-- EXERCISE INSTRUCTIONS --
For each line of the data below that contains "astype", return that line.

***** MATERIAL SUPPLIED *****

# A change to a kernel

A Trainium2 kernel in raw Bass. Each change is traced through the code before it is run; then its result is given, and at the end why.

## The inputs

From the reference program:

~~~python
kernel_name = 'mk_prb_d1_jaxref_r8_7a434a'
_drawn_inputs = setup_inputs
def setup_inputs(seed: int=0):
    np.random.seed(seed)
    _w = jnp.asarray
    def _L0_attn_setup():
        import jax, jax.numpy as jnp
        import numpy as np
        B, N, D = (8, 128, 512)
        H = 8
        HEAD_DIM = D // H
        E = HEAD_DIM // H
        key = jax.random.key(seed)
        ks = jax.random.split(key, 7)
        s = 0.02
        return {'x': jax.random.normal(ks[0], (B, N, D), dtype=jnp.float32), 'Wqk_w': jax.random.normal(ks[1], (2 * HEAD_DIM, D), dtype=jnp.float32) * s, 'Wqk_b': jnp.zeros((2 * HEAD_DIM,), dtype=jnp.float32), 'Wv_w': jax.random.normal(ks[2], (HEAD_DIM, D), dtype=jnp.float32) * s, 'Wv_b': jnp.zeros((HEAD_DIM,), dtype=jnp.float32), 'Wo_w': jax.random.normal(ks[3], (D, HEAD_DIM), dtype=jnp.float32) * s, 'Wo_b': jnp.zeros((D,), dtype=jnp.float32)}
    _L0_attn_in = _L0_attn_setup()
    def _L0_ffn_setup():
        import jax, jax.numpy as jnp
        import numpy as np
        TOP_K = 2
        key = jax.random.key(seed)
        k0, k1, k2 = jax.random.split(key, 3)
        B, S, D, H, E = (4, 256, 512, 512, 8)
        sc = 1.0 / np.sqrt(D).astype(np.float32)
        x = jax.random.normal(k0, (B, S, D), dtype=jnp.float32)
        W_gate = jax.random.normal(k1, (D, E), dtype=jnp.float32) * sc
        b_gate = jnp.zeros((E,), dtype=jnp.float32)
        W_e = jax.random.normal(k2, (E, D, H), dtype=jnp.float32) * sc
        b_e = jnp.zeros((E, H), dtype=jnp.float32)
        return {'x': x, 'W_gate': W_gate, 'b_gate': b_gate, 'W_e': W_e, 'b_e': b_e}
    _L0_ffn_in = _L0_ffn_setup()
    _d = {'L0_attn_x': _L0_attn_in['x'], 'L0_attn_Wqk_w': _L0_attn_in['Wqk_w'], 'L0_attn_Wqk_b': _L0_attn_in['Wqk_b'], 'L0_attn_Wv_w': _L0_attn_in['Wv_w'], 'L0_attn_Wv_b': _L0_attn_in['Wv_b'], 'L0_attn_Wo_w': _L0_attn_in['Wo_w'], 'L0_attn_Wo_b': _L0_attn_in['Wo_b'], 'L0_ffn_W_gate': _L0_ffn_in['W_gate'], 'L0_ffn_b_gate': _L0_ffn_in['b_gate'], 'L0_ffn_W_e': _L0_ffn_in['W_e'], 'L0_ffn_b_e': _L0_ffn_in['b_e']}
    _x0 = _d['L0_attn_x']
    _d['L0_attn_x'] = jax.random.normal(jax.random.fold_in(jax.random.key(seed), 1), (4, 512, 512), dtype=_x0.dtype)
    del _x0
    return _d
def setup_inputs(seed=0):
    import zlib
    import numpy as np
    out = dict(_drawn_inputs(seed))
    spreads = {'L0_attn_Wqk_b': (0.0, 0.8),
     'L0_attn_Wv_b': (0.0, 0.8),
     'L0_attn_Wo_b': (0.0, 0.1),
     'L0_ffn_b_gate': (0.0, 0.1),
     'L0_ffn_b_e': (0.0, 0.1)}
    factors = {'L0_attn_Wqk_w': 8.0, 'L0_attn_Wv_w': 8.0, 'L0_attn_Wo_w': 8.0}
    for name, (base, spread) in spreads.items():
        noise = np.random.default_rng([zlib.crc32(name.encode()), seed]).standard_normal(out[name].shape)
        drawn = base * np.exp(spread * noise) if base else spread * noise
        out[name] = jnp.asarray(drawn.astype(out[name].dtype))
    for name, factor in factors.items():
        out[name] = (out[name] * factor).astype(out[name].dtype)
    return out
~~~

*****

-- SOLUTION FOR THIS EXERCISE --
        sc = 1.0 / np.sqrt(D).astype(np.float32)
        out[name] = jnp.asarray(drawn.astype(out[name].dtype))
        out[name] = (out[name] * factor).astype(out[name].dtype)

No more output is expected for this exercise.